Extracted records

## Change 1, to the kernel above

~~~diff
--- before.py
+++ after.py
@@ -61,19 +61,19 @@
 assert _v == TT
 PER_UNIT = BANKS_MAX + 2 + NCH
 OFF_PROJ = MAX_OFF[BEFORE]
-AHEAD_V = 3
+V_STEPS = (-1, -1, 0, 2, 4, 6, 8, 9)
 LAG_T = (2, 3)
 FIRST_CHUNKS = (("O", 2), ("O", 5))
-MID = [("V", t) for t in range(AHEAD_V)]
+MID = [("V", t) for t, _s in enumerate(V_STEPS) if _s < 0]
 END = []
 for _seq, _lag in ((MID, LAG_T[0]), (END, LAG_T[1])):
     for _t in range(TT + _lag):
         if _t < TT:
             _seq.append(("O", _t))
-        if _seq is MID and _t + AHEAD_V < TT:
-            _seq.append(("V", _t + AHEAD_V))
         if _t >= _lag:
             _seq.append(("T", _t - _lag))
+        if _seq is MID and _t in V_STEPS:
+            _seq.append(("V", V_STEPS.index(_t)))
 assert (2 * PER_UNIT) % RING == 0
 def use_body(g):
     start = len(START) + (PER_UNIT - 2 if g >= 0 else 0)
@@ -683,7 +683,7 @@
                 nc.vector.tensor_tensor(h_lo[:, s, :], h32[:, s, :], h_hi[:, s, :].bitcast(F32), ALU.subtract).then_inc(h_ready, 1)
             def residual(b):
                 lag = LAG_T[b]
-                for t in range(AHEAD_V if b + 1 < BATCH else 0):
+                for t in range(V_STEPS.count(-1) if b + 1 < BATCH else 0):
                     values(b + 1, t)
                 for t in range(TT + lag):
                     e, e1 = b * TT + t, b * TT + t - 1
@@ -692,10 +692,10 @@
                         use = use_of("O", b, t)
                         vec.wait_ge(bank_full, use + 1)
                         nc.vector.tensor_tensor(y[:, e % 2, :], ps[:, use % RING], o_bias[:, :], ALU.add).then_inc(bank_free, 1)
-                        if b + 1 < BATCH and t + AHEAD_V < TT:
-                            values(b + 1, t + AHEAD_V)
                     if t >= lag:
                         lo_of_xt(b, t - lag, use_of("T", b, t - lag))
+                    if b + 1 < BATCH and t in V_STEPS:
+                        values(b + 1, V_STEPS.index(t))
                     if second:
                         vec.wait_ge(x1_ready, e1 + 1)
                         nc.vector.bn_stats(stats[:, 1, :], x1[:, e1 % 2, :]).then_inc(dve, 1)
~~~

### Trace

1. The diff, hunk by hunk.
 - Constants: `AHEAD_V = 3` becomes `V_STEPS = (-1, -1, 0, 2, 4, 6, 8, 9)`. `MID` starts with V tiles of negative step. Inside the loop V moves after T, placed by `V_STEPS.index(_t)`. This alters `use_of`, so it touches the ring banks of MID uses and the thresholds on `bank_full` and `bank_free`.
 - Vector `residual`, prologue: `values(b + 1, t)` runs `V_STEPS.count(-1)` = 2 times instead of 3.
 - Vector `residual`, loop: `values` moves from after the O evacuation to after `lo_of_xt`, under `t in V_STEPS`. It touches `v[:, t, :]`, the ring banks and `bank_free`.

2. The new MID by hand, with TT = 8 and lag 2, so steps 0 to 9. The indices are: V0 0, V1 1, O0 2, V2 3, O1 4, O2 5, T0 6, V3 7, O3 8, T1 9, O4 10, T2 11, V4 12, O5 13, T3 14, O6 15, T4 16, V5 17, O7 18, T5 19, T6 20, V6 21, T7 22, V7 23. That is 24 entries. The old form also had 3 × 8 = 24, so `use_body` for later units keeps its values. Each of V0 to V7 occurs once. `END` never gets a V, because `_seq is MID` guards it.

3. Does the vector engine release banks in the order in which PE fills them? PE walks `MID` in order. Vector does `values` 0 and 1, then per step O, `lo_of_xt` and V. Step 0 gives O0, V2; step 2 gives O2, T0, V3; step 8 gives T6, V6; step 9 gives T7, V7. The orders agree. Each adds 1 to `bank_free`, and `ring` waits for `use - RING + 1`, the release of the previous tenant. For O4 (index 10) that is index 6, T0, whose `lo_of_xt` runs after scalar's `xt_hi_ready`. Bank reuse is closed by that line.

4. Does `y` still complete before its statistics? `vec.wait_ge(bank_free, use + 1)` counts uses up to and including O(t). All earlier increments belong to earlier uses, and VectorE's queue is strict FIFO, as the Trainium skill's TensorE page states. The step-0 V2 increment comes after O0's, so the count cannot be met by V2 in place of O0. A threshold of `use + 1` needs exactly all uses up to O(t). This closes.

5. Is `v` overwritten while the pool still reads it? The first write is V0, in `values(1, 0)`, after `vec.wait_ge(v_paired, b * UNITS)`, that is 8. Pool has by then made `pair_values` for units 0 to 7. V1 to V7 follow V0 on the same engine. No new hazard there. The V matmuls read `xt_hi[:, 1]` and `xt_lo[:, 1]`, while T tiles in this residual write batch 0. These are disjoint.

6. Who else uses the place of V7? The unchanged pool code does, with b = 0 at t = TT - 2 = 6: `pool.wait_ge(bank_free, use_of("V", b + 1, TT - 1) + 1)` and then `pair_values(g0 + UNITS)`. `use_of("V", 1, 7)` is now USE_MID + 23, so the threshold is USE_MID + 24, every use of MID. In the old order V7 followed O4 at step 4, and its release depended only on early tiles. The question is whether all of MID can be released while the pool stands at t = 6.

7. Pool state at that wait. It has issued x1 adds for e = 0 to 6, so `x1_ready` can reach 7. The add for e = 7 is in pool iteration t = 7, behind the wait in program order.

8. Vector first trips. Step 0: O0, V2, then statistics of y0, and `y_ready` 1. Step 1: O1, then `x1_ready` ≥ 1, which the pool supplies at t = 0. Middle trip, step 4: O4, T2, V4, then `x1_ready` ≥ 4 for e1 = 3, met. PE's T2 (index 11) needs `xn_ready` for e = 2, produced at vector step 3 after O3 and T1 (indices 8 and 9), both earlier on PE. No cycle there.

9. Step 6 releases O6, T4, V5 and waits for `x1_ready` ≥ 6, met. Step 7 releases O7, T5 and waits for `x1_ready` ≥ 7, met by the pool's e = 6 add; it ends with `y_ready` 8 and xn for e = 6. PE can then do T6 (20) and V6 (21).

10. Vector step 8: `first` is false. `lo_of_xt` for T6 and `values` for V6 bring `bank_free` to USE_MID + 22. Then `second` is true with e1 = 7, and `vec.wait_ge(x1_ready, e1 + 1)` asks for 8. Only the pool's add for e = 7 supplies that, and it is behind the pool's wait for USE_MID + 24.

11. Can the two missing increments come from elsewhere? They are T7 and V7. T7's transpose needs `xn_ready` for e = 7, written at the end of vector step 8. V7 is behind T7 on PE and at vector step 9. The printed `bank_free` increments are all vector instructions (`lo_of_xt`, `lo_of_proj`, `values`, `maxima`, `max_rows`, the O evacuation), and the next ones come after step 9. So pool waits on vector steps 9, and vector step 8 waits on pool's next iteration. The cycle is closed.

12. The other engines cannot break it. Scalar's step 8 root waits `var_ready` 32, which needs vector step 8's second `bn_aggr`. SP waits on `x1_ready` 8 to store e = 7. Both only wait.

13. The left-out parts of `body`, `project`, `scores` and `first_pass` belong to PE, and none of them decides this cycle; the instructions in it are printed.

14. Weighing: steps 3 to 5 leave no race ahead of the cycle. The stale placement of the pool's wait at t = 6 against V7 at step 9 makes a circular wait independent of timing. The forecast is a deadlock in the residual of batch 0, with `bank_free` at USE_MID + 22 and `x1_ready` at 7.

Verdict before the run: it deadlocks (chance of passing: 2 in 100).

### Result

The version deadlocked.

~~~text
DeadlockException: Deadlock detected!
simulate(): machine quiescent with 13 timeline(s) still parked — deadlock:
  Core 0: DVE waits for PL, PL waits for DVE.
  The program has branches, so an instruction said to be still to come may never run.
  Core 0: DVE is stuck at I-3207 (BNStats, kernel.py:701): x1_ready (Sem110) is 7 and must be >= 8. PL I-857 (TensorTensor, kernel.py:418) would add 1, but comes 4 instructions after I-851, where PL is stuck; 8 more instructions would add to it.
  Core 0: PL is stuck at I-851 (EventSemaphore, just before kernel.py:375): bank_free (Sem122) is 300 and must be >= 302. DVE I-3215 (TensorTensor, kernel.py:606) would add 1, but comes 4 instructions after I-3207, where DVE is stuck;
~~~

### What needs to be done
Your answer must be the lines from the first line of the records through the line containing "vec.wait_ge(bank_full, use +", copied exactly.

### Answer space
## Change 1, to the kernel above

~~~diff
--- before.py
+++ after.py
@@ -61,19 +61,19 @@
 assert _v == TT
 PER_UNIT = BANKS_MAX + 2 + NCH
 OFF_PROJ = MAX_OFF[BEFORE]
-AHEAD_V = 3
+V_STEPS = (-1, -1, 0, 2, 4, 6, 8, 9)
 LAG_T = (2, 3)
 FIRST_CHUNKS = (("O", 2), ("O", 5))
-MID = [("V", t) for t in range(AHEAD_V)]
+MID = [("V", t) for t, _s in enumerate(V_STEPS) if _s < 0]
 END = []
 for _seq, _lag in ((MID, LAG_T[0]), (END, LAG_T[1])):
     for _t in range(TT + _lag):
         if _t < TT:
             _seq.append(("O", _t))
-        if _seq is MID and _t + AHEAD_V < TT:
-            _seq.append(("V", _t + AHEAD_V))
         if _t >= _lag:
             _seq.append(("T", _t - _lag))
+        if _seq is MID and _t in V_STEPS:
+            _seq.append(("V", V_STEPS.index(_t)))
 assert (2 * PER_UNIT) % RING == 0
 def use_body(g):
     start = len(START) + (PER_UNIT - 2 if g >= 0 else 0)
@@ -683,7 +683,7 @@
                 nc.vector.tensor_tensor(h_lo[:, s, :], h32[:, s, :], h_hi[:, s, :].bitcast(F32), ALU.subtract).then_inc(h_ready, 1)
             def residual(b):
                 lag = LAG_T[b]
-                for t in range(AHEAD_V if b + 1 < BATCH else 0):
+                for t in range(V_STEPS.count(-1) if b + 1 < BATCH else 0):
                     values(b + 1, t)
                 for t in range(TT + lag):
                     e, e1 = b * TT + t, b * TT + t - 1
@@ -692,10 +692,10 @@
                         use = use_of("O", b, t)
                         vec.wait_ge(bank_full, use + 1)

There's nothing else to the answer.